Entries shown section start

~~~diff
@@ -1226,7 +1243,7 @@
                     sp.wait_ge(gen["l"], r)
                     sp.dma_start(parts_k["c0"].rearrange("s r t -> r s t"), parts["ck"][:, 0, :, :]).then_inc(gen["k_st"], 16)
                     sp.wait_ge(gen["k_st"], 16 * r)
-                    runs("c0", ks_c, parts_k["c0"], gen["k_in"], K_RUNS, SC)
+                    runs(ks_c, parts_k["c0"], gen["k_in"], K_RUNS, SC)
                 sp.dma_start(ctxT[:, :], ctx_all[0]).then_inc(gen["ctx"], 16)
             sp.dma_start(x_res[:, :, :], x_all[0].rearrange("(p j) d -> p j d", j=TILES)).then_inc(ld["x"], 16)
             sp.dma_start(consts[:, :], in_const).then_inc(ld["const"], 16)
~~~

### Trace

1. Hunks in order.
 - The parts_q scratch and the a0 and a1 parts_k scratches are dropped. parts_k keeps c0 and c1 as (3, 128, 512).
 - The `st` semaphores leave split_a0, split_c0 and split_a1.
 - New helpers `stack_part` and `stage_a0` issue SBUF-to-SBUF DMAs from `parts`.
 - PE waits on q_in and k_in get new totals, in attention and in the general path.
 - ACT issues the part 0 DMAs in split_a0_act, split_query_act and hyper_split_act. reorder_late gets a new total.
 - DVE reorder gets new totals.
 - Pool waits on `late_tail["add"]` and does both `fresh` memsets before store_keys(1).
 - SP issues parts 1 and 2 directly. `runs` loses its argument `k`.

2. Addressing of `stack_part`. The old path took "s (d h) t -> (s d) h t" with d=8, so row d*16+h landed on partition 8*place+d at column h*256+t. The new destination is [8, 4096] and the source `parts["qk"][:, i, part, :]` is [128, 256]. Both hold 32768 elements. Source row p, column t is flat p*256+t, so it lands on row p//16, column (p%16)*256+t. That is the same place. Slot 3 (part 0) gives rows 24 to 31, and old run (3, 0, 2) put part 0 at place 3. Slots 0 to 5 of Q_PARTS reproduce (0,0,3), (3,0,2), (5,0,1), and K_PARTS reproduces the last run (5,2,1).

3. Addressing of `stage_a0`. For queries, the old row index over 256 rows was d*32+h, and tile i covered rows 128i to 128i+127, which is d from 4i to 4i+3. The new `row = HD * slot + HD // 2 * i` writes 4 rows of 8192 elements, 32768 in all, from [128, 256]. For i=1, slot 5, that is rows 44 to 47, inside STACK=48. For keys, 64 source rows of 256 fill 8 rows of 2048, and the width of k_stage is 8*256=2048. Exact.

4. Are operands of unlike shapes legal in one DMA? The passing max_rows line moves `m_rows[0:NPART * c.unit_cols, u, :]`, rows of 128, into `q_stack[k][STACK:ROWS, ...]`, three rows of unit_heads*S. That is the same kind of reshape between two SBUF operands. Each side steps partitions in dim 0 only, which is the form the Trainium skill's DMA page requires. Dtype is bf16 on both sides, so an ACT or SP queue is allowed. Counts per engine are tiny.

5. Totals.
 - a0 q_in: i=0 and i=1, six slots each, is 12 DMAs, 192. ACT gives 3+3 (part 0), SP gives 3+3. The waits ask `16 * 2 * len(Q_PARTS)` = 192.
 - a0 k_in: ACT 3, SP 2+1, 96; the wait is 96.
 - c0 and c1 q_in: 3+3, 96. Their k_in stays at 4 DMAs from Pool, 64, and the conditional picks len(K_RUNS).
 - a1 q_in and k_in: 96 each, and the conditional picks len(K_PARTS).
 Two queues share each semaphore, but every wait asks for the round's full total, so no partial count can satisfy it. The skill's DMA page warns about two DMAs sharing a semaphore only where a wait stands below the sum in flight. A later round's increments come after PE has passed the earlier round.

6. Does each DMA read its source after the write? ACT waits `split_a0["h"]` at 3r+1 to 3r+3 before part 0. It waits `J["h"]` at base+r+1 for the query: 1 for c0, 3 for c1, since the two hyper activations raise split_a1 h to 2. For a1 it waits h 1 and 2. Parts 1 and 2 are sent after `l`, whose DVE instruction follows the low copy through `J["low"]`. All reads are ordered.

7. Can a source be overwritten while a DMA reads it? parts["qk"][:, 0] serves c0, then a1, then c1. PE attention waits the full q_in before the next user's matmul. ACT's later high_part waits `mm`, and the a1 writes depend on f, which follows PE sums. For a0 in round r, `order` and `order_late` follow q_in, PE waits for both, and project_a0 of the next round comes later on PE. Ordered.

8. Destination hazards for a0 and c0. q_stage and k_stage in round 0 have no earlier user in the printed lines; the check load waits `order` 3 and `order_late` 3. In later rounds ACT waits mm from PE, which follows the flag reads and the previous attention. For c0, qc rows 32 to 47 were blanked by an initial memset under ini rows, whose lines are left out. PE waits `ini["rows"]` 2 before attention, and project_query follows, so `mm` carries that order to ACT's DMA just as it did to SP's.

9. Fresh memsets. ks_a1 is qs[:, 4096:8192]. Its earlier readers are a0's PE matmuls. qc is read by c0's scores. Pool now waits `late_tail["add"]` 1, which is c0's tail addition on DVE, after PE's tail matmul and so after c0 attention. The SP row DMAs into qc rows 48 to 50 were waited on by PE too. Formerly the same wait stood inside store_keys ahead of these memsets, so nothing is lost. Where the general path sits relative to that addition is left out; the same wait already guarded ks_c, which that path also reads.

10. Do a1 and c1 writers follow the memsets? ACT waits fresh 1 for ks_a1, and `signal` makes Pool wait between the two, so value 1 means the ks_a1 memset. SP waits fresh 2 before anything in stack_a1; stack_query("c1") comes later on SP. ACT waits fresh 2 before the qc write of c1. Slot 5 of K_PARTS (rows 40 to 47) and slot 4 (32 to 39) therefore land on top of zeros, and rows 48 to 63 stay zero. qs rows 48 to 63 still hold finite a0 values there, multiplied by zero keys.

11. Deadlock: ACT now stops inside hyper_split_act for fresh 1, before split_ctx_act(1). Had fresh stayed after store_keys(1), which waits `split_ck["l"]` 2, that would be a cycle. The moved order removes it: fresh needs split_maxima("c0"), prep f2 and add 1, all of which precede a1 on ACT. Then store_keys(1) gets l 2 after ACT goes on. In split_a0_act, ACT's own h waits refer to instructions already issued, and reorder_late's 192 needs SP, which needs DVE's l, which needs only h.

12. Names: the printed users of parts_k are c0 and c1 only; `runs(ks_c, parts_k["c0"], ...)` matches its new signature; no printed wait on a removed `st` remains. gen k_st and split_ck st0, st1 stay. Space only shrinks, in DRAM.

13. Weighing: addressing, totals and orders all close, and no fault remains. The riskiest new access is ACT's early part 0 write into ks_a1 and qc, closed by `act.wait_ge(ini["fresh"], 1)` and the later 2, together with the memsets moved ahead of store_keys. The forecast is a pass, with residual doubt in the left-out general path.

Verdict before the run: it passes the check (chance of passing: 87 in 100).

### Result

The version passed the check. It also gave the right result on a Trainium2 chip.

Entries shown section end

= Exercise =
Reproduce every single entry above exactly.

= Completed exercise =
~~~diff
@@ -1226,7 +1243,7 @@
                     sp.wait_ge(gen["l"], r)
                     sp.dma_start(parts_k["c0"].rearrange("s r t -> r s t"), parts["ck"][:, 0, :, :]).then_inc(gen["k_st"], 16)
                     sp.wait_ge(gen["k_st"], 16 * r)
-                    runs("c0", ks_c, parts_k["c0"], gen["k_in"], K_RUNS, SC)
+                    runs(ks_c, parts_k["c0"], gen["k_in"], K_RUNS, SC)
                 sp.dma_start(ctxT[:, :], ctx_all[0]).then_inc(gen["ctx"], 16)
             sp.dma_start(x_res[:, :, :], x_all[0].rearrange("(p j) d -> p j d", j=TILES)).then_inc(ld["x"], 16)
             sp.dma_start(consts[:, :], in_const).then_inc(ld["const"], 16)
~~~

### Trace

1. Hunks in order.
 - The parts_q scratch and the a0 and a1 parts_k scratches are dropped. parts_k keeps c0 and c1 as (3, 128, 512).
 - The `st` semaphores leave split_a0, split_c0 and split_a1.
 - New helpers `stack_part` and `stage_a0` issue SBUF-to-SBUF DMAs from `parts`.
 - PE waits on q_in and k_in get new totals, in attention and in the general path.
 - ACT issues the part 0 DMAs in split_a0_act, split_query_act and hyper_split_act. reorder_late gets a new total.
 - DVE reorder gets new totals.
 - Pool waits on `late_tail["add"]` and does both `fresh` memsets before store_keys(1).
 - SP issues parts 1 and 2 directly. `runs` loses its argument `k`.

2. Addressing of `stack_part`. The old path took "s (d h) t -> (s d) h t" with d=8, so row d*16+h landed on partition 8*place+d at column h*256+t. The new destination is [8, 4096] and the source `parts["qk"][:, i, part, :]` is [128, 256]. Both hold 32768 elements. Source row p, column t is flat p*256+t, so it lands on row p//16, column (p%16)*256+t. That is the same place. Slot 3 (part 0) gives rows 24 to 31, and old run (3, 0, 2) put part 0 at place 3. Slots 0 to 5 of Q_PARTS reproduce (0,0,3), (3,0,2), (5,0,1), and K_PARTS reproduces the last run (5,2,1).

3. Addressing of `stage_a0`. For queries, the old row index over 256 rows was d*32+h, and tile i covered rows 128i to 128i+127, which is d from 4i to 4i+3. The new `row = HD * slot + HD // 2 * i` writes 4 rows of 8192 elements, 32768 in all, from [128, 256]. For i=1, slot 5, that is rows 44 to 47, inside STACK=48. For keys, 64 source rows of 256 fill 8 rows of 2048, and the width of k_stage is 8*256=2048. Exact.

4. Are operands of unlike shapes legal in one DMA? The passing max_rows line moves `m_rows[0:NPART * c.unit_cols, u, :]`, rows of 128, into `q_stack[k][STACK:ROWS, ...]`, three rows of unit_heads*S. That is the same kind of reshape between two SBUF operands. Each side steps partitions in dim 0 only, which is the form the Trainium skill's DMA page requires. Dtype is bf16 on both sides, so an ACT or SP queue is allowed. Counts per engine are tiny.

5. Totals.
 - a0 q_in: i=0 and i=1, six slots each, is 12 DMAs, 192. ACT gives 3+3 (part 0), SP gives 3+3. The waits ask `16 * 2 * len(Q_PARTS)` = 192.
 - a0 k_in: ACT 3, SP 2+1, 96; the wait is 96.
 - c0 and c1 q_in: 3+3, 96. Their k_in stays at 4 DMAs from Pool, 64, and the conditional picks len(K_RUNS).
 - a1 q_in and k_in: 96 each, and the conditional picks len(K_PARTS).
 Two queues share each semaphore, but every wait asks for the round's full total, so no partial count can satisfy it. The skill's DMA page warns about two DMAs sharing a semaphore only where a wait stands below the sum in flight. A later round's increments come after PE has passed the earlier round.

6. Does each DMA read its source after the write? ACT waits `split_a0["h"]` at 3r+1 to 3r+3 before part 0. It waits `J["h"]` at base+r+1 for the query: 1 for c0, 3 for c1, since the two hyper activations raise split_a1 h to 2. For a1 it waits h 1 and 2. Parts 1 and 2 are sent after `l`, whose DVE instruction follows the low copy through `J["low"]`. All reads are ordered.

7. Can a source be overwritten while a DMA reads it? parts["qk"][:, 0] serves c0, then a1, then c1. PE attention waits the full q_in before the next user's matmul. ACT's later high_part waits `mm`, and the a1 writes depend on f, which follows PE sums. For a0 in round r, `order` and `order_late` follow q_in, PE waits for both, and project_a0 of the next round comes later on PE. Ordered.

8. Destination hazards for a0 and c0. q_stage and k_stage in round 0 have no earlier user in the printed lines; the check load waits `order` 3 and `order_late` 3. In later rounds ACT waits mm from PE, which follows the flag reads and the previous attention. For c0, qc rows 32 to 47 were blanked by an initial memset under ini rows, whose lines are left out. PE waits `ini["rows"]` 2 before attention, and project_query follows, so `mm` carries that order to ACT's DMA just as it did to SP's.

9. Fresh memsets. ks_a1 is qs[:, 4096:8192]. Its earlier readers are a0's PE matmuls. qc is read by c0's scores. Pool now waits `late_tail["add"]` 1, which is c0's tail addition on DVE, after PE's tail matmul and so after c0 attention. The SP row DMAs into qc rows 48 to 50 were waited on by PE too. Formerly the same wait stood inside store_keys ahead of these memsets, so nothing is lost. Where the general path sits relative to that addition is left out; the same wait already guarded ks_c, which that path also reads.

10. Do a1 and c1 writers follow the memsets? ACT waits fresh 1 for ks_a1, and `signal` makes Pool wait between the two, so value 1 means the ks_a1 memset. SP waits fresh 2 before anything in stack_a1; stack_query("c1") comes later on SP. ACT waits fresh 2 before the qc write of c1. Slot 5 of K_PARTS (rows 40 to 47) and slot 4 (32 to 39) therefore land on top of zeros, and rows 48 to 63 stay zero. qs rows 48 to 63 still hold finite a0 values there, multiplied by zero keys.

11. Deadlock: ACT now stops inside hyper_split_act for fresh 1, before split_ctx_act(1). Had fresh stayed after store_keys(1), which waits `split_ck["l"]` 2, that would be a cycle. The moved order removes it: fresh needs split_maxima("c0"), prep f2 and add 1, all of which precede a1 on ACT. Then store_keys(1) gets l 2 after ACT goes on. In split_a0_act, ACT's own h waits refer to instructions already issued, and reorder_late's 192 needs SP, which needs DVE's l, which needs only h.

12. Names: the printed users of parts_k are c0 and c1 only; `runs(ks_c, parts_k["c0"], ...)` matches its new signature; no printed wait on a removed `st` remains. gen k_st and split_ck st0, st1 stay. Space only shrinks, in DRAM.

13. Weighing: addressing, totals and orders all close, and no fault remains. The riskiest new access is ACT's early part 0 write into ks_a1 and qc, closed by `act.wait_ge(ini["fresh"], 1)` and the later 2, together with the memsets moved ahead of store_keys. The forecast is a pass, with residual doubt in the left-out general path.

Verdict before the run: it passes the check (chance of passing: 87 in 100).

### Result

The version passed the check. It also gave the right result on a Trainium2 chip.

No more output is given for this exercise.